No one can define fair share. Taxpayers should beware anyone using the term to sell a project.

jleyes
24
Points
jleyes 03/07/13 - 04:05 pm
0
3
Attendance & Fair Share

They said the samething in Greensboro, Greenville and Durham (just a few regional examples) where the public said they don't draw well now how can they draw like that in a new venue? Well guess what the infrastructure gets put into place, more people get hired to market, the venue is a draw in a way Lake Olmstead will never be. If the team didn't believe they could draw that they wouldn't bother pursuing this endeveour.

A new venue is night and day from a fan experience, it will be the "thing to do", the civic gathering place for families across the region. The experience will be so vastly different from anything one has experienced in Lake Olmstead that it won't be difficult to achieve, as shocking as that sounds. In addition if they are wrong, they are on the hook, not you.

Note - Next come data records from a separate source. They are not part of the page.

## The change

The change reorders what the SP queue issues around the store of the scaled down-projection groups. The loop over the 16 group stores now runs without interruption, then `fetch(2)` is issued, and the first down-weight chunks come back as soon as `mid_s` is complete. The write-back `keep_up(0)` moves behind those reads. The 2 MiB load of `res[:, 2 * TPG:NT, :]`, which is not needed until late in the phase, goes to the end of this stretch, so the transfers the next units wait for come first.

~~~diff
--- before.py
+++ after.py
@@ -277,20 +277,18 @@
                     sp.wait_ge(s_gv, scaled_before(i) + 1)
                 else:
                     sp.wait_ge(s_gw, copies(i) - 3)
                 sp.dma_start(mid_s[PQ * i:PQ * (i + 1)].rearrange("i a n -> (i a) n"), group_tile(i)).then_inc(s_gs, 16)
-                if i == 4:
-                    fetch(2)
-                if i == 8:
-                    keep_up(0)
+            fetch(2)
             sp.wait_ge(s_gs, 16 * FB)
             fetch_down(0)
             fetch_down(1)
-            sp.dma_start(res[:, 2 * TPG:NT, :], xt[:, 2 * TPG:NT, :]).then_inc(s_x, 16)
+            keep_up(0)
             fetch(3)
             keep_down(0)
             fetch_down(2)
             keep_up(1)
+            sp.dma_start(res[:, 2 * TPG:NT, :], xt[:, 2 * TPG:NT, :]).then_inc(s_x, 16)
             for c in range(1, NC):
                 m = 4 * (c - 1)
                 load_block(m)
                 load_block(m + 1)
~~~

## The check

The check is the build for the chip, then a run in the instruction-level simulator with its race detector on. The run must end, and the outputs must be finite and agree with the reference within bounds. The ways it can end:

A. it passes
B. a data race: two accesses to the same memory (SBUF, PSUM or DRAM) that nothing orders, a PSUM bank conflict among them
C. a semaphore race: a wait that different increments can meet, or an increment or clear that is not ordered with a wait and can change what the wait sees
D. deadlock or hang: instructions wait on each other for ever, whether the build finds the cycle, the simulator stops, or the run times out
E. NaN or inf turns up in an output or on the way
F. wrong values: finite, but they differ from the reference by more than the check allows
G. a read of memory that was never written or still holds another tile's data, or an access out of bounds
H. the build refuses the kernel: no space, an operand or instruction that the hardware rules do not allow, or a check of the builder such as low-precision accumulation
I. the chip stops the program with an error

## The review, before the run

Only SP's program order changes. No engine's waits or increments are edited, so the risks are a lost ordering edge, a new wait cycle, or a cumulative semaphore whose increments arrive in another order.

All in the club will be paying many millions of dollars and the increment from the development will offset the rest. Private monies.

Little Lamb
46086
Points
Little Lamb 03/07/13 - 04:09 pm
2
0
Show Me

jleyes posted:

All in the club will be paying many millions of dollars. . . . Private monies.

Show me in writing. Show council members of Aiken County before they vote in the TIF. Show Steve Crawford.

burninater
9608
Points
burninater 03/07/13 - 04:42 pm
3
0
Jleyes, it is very, very

Jleyes, it is very, very simple. If the GreenJackets and a riverfront stadium have all of the potential you claim, then let private money finance the development. The whole shebang.

If the return on investment is what you claim it will be, then financiers would be stupid not to jump at the chance. Heck, I bet the private finance component of this deal wants to bring taxpayers on board out of the goodness of their hearts! Let everyone share in this remarkable opportunity!

Or maybe try this on for size: want taxpayer funding? Then allocate profit shares based on individual taxpayer investment. My tax dollars were invested in an investment yielding returns? I expect an associated investment account and distributed earnings.

Enough of this many-hands-build-it so the well-positioned few can profit from it. Americans are sick of that BS.